I feel that biopics are way overdone these days, especially where Oscar season is concerned. Original stories straight from the imagination need a platform more than ever now so as long as biopics keep lining up one by one, they’d better be worth the time. I’m happy to report that Being The Ricardos is worth multiple viewings. The film is fun, stylish, hilarious, touching in certain areas, and always leaves you waiting hungrily for the next episode. That wasn’t a typo. Being The Ricardos is NOT the I Love Lucy show but it does have a tone to it that feels like television. When the television is great, we are all like animals waiting tirelessly to be fed.
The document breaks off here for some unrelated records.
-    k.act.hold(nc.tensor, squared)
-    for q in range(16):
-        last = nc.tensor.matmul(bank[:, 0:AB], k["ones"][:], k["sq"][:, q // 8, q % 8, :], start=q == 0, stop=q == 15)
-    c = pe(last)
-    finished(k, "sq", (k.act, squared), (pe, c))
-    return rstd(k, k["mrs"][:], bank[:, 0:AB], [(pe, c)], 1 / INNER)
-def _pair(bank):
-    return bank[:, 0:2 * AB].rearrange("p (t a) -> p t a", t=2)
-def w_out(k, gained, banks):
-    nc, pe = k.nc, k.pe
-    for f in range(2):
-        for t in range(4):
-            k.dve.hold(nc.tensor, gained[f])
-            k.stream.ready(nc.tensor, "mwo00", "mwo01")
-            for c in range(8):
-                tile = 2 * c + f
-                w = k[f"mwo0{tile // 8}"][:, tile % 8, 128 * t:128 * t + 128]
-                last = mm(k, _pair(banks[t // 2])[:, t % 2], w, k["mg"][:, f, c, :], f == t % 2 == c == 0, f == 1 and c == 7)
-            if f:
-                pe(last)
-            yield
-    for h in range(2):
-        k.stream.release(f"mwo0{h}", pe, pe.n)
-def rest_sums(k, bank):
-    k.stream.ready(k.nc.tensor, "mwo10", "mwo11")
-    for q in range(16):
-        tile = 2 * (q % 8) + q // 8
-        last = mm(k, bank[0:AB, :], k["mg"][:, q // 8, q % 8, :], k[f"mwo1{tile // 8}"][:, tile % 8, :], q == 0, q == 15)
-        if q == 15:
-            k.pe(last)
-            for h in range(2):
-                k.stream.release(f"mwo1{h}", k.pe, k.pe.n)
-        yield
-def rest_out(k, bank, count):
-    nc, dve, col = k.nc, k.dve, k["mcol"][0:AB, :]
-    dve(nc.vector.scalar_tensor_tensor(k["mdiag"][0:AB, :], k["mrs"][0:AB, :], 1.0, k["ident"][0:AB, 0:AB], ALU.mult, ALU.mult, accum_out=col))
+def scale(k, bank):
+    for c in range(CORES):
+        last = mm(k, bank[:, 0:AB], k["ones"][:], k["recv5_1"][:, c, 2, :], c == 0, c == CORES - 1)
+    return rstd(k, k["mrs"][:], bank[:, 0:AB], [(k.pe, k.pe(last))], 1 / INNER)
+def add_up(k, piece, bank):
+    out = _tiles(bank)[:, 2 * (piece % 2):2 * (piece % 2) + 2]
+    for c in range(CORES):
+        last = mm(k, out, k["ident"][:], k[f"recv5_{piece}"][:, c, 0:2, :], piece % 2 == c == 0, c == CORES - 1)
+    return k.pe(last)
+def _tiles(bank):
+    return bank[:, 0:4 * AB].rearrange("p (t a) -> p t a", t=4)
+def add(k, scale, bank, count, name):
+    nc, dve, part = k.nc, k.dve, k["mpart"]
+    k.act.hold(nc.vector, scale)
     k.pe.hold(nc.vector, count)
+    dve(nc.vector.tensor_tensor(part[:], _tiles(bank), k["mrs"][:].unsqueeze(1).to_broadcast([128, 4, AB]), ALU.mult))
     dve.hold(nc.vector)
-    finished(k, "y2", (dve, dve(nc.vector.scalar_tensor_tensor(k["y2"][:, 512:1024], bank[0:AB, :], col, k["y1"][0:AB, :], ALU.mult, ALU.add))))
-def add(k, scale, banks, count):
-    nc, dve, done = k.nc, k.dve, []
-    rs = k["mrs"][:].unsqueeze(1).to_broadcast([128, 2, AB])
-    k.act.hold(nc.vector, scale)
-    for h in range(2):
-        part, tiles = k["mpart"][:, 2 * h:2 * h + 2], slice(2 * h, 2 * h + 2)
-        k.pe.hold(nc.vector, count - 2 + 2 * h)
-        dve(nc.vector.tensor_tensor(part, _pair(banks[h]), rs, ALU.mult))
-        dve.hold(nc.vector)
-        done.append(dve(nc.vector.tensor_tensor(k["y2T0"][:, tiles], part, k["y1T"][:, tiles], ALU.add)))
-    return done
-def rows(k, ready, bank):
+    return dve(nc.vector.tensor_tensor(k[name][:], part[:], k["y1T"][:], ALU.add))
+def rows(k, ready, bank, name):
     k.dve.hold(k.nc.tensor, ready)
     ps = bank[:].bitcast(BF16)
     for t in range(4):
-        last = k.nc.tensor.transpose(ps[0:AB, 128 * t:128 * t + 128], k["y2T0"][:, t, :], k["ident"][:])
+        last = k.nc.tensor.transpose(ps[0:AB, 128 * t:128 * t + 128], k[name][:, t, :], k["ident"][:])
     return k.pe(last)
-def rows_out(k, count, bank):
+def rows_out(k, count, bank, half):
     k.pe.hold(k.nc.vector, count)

Being The Ricardos divides itself into chapters based on the days of that difficult week for Ball and Arnaz. They feel like entire episodes because there was so much that was going down.
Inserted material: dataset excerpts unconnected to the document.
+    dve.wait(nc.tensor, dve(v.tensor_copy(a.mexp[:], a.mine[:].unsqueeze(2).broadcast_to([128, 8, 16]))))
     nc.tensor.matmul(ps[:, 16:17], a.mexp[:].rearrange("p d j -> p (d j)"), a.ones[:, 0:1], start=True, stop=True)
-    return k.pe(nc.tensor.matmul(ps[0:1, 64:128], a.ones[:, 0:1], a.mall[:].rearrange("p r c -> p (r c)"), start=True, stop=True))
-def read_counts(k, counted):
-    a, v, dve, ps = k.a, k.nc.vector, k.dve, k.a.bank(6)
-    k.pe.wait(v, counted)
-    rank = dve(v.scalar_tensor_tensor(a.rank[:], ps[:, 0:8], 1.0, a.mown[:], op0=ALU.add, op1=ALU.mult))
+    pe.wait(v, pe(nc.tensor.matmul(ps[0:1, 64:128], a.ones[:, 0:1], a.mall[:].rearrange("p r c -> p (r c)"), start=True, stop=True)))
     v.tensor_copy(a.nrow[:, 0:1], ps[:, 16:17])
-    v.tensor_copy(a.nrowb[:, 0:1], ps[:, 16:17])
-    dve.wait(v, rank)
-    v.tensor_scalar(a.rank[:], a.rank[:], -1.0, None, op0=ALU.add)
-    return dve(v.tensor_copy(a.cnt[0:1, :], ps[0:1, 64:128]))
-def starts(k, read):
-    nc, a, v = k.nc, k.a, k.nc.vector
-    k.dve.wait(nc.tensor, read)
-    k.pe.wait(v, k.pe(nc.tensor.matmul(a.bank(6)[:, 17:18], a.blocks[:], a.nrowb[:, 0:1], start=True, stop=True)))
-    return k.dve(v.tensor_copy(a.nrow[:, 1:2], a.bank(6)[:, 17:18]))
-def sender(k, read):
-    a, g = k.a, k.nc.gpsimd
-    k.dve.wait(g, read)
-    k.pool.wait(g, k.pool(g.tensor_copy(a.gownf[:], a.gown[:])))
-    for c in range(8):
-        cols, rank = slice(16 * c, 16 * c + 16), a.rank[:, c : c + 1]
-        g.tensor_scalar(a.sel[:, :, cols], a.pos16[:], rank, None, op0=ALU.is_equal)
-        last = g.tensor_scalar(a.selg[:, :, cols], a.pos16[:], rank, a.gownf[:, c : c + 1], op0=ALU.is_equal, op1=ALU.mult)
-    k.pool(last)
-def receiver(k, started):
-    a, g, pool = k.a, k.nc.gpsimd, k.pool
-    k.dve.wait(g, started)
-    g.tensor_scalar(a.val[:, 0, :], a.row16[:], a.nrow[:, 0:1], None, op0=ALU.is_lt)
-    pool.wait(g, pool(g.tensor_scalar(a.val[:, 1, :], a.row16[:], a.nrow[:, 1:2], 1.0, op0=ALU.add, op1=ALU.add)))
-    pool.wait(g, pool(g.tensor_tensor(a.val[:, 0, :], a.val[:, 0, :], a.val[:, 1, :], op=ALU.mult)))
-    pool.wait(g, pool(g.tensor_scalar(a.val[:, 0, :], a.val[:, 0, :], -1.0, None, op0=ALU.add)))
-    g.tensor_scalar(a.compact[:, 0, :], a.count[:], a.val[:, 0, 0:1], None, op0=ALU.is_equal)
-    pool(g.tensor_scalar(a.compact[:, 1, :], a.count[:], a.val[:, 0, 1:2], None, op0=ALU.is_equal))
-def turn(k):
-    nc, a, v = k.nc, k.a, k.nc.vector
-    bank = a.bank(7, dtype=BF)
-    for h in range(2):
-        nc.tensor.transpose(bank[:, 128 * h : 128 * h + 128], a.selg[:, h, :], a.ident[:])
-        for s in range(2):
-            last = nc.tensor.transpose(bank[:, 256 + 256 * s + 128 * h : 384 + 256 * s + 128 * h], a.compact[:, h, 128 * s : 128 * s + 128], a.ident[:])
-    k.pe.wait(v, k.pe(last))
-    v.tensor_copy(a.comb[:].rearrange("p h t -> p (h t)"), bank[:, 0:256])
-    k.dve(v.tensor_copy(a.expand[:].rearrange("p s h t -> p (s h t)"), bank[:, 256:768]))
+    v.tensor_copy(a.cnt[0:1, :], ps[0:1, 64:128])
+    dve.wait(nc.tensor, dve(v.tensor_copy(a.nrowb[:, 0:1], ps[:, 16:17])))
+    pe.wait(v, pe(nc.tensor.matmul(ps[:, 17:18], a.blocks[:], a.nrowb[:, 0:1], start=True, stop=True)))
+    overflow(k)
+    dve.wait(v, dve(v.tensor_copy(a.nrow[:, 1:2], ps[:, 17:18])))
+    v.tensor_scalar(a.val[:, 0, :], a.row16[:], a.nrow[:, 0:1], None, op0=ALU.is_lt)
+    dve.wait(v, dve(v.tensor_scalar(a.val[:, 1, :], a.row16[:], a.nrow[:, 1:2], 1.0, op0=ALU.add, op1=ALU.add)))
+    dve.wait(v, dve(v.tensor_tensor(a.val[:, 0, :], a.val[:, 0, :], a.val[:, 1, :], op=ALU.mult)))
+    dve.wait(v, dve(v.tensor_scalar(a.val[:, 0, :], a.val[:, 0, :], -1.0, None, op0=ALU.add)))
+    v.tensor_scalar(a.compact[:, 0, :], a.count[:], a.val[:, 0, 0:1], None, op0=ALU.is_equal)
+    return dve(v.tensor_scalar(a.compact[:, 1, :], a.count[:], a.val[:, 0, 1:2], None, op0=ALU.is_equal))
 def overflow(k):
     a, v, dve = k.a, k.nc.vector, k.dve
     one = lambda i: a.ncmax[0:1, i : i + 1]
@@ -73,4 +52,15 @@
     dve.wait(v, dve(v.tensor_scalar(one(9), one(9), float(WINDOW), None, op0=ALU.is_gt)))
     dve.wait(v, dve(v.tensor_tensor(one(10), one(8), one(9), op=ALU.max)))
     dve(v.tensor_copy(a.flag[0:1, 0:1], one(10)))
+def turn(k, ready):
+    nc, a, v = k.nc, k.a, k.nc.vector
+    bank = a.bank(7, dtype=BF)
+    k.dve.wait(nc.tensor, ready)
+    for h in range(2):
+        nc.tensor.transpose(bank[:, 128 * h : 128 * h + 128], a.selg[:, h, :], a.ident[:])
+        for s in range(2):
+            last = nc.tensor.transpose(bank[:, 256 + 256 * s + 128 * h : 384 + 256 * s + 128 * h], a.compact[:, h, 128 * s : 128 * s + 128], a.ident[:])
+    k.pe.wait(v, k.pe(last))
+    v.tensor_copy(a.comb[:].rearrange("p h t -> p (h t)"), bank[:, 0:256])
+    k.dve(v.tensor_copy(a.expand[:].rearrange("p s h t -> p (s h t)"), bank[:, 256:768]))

Kidman went through so much work to pull off the performance she gives but she makes it look so easy. Actors like Lucille Ball of that era made it so that eventually, actors like Nicole Kidman could star in meaningful work and have it be socially acceptable not to put up with certain nonsense. Nicole herself is doing the same thing for the next generation. There’s really a very generational chain of feminism that swarms the production halls of Being The Ricardos. It’s a feminism that’s handled very respectfully. Tribute was paid by having Lucy and Desi’s real daughter with Nicole during production. Validation is key and I can’t imagine Nicole not being proud of this performance because she does such a phenomenal job with her voice and Lucille’s over-the-topness in some scenes and her bluntness in others.

Javier lets Kidman shine and he doesn’t lean on her to pull off his own brilliance. He portrays Arnaz as someone genuinely interested in Lucy’s mind and talents and the two make an amazing partnership. I feel what Being The Ricardos captures so perfectly is that once you’ve known someone for such a long period of time, you get used to seeing them a certain way. All that newness is gone and everything in between is just life. Arnaz genuinely loves Lucy but not enough to stay faithful to her. I wonder if he would have stayed faithful if he truly believed consequences would happen. To get away with any betrayal is simply permission to repeat itself in the future. He loves the show as much as Lucy does but as success rises, so do the pressures to maintain it. Arguments are made on both sides as to who really holds the full stack of cards and not just from Lucy and Desi. The writing team of I Love Lucy has their own cracks in their surfaces and Vivian Vance is consumed with insecurity when she compares herself to Ball. She loses quite a bit of weight, she’s stopped eating breakfast, she smokes like a chimney, and with the amount of bickering she and William engage in, they might as well have been married.

There’s never any victory in winning any argument the characters find themselves in because at the end of the day, what’s changed? The show is still filmed live and if one person slips, everyone falls down. It’s only when everyone is certain that they’re about to lose everything that they can close their mouths, listen to what the other has to say, and be mature about it. It shouldn’t take all of that but it often does. People are like fitness equipment. Treadmills and weights. Eventually, we wear ourselves out leaving nothing but exhaustion. Sometimes we go through all this with one particular incident over the course of several months, a year, or something new each day.

Aaron Sorkin really makes Being The Ricardos a sitcom for the new millennium. Even if the writing is culturally problematic (Because let’s face it, most of them are), sitcoms have always taught us something about people being together. We can get so annoyed and so fed up with them and the relatability to all that is what makes it so funny. At the end of the day, we’re so invested with them all and there’s so much history and love that we overlook everything else. Or maybe it’s just easier with fictional characters, who knows? What I do know is that Being The Ricardos hit a lot closer to home upon my second viewing and I was just as captivated as I was the first time. Each viewing feels like a new episode and each episode makes you look at the sitcom in your own life.